En penchant la tête en arrière, j’aperçus d’énormes nuages noirs commencer à couvrir cette atmosphère, qui s’assombrissait à vue d’œil. Je me levai, époussetai sommairement mes vêtements avant de quitter la plage, lentement, pour retarder le plus possible le moment où mes pieds rencontreraient l’asphalte, instant qui arriva d’ailleurs beaucoup trop vite à mon goût. Une fois sur le trottoir, j’entrepris de remettre mes chaussures.

Du coin de l’œil, je vis une ombre avancer rapidement vers moi. Trop rapidement. Je n’eus pas le temps de relever la tête pour voir de quoi il s’agissait, qu’un choc violent me projeta au sol. Je me retrouvai couchée sur le bitume, le souffle coupé et la poitrine opprimée. Une douleur me transperça les côtes. J’ouvris les paupières, que j’avais fermés par reflexe, et découvris une masse de cheveux blonds. Le choc passé, je pus de nouveau respirer, mais difficilement.
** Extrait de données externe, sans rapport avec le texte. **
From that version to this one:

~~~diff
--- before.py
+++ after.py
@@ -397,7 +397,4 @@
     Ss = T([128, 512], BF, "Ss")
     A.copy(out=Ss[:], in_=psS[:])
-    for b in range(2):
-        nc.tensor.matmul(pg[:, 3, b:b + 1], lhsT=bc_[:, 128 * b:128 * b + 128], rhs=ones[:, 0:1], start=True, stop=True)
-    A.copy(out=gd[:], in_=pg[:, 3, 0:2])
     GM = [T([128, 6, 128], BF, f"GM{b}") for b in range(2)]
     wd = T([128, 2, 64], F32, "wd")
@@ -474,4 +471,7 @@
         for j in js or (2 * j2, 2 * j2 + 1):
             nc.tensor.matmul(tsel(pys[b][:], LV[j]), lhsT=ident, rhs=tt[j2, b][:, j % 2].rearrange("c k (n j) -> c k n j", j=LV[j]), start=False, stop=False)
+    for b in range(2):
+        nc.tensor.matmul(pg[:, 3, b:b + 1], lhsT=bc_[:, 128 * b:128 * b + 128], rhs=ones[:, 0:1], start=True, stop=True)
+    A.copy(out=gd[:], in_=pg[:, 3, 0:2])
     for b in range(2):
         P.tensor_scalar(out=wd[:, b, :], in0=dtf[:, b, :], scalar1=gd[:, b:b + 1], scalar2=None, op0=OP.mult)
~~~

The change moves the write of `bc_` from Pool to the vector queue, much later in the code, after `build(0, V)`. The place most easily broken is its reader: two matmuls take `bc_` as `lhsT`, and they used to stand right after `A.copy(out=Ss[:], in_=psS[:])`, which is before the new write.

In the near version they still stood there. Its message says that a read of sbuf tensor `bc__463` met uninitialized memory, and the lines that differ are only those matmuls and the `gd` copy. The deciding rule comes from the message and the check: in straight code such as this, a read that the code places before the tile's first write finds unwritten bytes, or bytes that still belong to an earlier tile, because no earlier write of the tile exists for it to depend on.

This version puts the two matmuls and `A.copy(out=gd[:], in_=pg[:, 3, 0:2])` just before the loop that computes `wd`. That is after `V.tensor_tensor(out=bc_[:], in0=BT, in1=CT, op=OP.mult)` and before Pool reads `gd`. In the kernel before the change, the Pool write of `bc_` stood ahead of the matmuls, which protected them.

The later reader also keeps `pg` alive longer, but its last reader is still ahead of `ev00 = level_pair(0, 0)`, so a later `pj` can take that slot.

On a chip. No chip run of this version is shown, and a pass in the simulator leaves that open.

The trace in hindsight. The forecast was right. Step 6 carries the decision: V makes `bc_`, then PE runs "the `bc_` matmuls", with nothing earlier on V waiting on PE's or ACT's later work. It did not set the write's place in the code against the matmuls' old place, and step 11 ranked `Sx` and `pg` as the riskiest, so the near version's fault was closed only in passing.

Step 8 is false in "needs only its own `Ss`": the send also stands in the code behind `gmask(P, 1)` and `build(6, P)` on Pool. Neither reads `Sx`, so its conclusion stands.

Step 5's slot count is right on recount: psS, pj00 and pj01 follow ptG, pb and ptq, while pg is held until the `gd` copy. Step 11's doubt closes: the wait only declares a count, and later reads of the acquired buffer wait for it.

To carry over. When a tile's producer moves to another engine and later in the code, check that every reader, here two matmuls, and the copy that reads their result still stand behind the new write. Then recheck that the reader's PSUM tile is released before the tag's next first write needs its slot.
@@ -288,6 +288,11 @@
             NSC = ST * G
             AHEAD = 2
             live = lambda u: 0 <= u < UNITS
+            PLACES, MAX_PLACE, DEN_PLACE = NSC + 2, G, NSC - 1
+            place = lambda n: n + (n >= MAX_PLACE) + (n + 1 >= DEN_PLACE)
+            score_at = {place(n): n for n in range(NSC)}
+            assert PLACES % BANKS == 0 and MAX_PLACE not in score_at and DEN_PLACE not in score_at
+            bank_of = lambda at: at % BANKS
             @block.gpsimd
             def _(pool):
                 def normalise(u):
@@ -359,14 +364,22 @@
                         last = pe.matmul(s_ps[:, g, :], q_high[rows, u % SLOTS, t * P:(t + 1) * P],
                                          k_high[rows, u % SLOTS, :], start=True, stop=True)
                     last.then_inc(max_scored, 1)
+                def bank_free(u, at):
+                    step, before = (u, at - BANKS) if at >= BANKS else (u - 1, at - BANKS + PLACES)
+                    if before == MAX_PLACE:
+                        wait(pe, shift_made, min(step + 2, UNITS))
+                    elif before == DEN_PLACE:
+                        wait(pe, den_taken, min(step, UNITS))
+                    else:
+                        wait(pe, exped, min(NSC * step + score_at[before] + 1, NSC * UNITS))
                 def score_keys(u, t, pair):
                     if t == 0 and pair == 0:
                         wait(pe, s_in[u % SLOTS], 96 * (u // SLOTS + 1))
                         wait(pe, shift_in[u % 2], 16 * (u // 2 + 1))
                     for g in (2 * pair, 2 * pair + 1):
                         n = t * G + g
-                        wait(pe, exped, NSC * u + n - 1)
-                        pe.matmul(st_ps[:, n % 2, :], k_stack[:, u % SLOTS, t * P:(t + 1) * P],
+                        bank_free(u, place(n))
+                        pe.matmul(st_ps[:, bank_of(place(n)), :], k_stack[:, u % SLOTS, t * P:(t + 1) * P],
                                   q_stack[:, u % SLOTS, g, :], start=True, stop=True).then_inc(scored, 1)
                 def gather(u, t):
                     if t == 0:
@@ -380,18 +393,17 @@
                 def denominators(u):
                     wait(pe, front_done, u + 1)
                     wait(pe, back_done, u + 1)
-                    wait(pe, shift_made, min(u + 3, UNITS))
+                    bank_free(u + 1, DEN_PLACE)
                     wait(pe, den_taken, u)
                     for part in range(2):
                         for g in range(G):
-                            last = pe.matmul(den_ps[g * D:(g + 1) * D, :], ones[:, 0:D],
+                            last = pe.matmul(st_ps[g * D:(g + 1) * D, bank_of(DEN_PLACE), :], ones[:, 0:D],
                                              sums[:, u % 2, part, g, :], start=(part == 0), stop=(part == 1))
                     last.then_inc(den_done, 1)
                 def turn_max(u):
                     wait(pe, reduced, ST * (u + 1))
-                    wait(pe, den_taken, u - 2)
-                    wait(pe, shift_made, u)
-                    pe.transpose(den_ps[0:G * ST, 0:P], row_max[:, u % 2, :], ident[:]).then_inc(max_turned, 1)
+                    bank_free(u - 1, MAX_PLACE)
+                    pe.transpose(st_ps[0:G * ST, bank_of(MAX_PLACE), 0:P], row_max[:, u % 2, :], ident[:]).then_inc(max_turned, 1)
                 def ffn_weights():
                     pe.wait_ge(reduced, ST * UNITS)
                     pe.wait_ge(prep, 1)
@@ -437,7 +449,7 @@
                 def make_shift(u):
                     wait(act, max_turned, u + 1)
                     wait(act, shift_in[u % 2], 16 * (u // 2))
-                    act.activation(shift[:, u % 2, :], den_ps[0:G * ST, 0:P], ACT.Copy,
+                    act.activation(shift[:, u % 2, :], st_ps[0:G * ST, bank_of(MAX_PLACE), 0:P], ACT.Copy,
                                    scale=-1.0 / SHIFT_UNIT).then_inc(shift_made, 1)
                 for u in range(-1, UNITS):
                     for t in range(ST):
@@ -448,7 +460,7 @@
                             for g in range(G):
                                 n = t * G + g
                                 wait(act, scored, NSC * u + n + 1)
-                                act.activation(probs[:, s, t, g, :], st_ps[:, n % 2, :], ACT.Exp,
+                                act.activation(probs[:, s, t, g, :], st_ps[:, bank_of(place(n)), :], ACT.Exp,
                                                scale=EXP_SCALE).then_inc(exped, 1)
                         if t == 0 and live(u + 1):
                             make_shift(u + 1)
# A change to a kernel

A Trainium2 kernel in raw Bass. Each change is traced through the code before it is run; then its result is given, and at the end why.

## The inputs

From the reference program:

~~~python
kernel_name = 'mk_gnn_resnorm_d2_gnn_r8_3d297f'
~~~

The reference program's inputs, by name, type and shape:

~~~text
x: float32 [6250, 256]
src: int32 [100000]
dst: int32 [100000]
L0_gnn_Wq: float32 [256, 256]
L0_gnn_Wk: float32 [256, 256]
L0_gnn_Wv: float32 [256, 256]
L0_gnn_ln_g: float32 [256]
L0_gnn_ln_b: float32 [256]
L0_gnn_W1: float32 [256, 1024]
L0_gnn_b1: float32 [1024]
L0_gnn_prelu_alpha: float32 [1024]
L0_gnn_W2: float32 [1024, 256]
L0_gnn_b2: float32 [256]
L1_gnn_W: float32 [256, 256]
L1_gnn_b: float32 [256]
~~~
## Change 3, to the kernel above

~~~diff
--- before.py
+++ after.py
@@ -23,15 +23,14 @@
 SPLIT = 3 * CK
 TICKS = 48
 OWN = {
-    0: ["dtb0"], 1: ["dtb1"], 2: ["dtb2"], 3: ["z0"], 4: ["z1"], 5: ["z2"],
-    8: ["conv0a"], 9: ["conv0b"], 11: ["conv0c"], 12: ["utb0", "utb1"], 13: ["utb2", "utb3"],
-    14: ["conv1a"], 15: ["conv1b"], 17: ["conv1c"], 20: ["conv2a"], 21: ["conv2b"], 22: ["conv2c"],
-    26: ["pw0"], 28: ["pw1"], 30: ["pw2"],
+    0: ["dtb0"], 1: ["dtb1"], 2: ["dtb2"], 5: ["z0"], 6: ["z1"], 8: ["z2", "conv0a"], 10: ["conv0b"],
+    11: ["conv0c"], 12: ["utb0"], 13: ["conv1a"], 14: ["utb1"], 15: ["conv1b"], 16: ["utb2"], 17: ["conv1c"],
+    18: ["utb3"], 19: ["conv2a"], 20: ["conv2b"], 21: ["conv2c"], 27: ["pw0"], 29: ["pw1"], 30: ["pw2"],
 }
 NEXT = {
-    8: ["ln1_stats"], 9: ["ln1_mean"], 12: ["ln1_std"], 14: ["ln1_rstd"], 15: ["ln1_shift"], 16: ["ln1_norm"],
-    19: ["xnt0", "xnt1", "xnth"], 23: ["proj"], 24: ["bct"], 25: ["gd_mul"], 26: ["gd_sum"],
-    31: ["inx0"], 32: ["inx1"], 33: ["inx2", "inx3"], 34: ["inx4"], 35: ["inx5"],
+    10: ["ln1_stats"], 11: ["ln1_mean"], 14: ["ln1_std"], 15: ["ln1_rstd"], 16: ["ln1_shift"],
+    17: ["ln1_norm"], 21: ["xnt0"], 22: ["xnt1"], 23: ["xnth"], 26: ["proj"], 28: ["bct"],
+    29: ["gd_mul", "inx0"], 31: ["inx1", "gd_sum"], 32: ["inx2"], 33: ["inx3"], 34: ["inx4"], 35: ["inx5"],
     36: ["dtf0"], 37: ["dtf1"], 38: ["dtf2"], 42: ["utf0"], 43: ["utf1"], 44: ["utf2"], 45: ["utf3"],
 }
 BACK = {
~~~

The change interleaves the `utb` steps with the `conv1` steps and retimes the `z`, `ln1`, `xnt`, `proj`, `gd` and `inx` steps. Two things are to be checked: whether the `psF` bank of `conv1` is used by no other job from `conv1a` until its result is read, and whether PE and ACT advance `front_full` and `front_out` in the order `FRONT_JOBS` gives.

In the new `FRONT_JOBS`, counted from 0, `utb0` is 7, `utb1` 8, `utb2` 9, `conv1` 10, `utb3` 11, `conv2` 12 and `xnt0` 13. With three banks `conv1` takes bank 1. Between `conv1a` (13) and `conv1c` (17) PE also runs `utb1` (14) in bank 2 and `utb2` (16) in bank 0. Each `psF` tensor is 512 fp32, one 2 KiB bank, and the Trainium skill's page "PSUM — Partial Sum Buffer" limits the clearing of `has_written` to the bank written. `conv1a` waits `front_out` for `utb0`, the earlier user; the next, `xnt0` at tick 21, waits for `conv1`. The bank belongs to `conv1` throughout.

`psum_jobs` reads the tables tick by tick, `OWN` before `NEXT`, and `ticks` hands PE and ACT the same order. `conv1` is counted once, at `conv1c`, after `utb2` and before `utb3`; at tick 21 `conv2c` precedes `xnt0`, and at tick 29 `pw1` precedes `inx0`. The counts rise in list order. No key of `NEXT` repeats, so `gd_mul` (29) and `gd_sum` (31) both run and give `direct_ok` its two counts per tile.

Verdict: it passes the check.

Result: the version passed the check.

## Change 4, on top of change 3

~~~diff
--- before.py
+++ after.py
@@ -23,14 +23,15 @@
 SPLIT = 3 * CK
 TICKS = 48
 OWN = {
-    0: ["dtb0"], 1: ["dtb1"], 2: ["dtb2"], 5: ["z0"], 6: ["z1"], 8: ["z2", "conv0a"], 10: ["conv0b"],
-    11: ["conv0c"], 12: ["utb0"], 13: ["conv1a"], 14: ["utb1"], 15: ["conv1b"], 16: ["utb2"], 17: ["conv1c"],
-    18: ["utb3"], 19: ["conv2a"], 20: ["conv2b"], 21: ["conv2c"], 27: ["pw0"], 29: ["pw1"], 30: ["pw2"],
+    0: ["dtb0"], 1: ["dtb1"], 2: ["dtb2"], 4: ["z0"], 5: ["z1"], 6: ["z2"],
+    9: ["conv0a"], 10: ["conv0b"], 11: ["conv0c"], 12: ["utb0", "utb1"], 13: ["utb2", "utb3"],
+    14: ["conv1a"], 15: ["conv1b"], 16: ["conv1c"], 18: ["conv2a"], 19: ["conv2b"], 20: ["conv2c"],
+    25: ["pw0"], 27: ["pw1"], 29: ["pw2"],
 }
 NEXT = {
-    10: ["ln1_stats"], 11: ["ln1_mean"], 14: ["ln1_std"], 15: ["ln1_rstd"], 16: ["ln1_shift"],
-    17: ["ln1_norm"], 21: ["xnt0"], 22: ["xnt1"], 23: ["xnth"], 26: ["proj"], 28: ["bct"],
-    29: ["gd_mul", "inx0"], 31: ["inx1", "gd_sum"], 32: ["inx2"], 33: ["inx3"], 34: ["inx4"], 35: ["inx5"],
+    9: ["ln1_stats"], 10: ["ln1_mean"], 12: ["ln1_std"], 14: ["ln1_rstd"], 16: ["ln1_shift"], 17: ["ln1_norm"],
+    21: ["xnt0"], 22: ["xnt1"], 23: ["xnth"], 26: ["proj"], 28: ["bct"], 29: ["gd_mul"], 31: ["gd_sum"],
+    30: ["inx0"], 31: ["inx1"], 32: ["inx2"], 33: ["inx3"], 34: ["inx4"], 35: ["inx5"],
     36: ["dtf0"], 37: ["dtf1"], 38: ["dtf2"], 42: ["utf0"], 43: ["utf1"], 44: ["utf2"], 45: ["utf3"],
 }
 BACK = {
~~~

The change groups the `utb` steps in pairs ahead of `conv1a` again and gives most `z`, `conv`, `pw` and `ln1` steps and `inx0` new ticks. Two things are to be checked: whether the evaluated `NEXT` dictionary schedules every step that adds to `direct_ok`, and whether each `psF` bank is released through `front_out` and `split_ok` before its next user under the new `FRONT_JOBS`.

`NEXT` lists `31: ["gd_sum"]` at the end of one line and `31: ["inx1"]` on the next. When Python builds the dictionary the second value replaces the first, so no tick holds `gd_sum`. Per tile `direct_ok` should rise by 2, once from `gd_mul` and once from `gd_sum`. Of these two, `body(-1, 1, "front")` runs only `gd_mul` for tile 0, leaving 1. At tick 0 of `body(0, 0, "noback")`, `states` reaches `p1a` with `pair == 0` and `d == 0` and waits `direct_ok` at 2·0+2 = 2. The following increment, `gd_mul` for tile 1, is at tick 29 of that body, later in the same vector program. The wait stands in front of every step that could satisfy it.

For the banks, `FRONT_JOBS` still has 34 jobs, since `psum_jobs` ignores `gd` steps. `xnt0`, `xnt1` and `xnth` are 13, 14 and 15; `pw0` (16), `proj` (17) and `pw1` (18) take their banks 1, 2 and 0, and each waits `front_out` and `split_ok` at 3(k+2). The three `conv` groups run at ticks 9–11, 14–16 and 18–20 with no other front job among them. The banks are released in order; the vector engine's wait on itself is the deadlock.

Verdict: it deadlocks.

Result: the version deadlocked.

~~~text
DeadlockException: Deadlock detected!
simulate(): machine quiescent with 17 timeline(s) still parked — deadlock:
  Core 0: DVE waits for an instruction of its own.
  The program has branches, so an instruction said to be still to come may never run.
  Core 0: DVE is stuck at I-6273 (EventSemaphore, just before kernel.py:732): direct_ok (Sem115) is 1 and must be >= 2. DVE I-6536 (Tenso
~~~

La chevelure remua, son propriétaire se releva et l’oppression sur ma poitrine se relâcha. J’entrepris de me relever tant bien que mal, une main se tendit au-dessus de ma tête, mais je l’ignorai volontairement. Il espérait quoi ? Se faire pardonner de m’avoir violement plaquée au sol ? Manquait plus que ça ! Je me remis debout, bien énervée.

            ― Vous ne pouvez pas regarder où vous allez ?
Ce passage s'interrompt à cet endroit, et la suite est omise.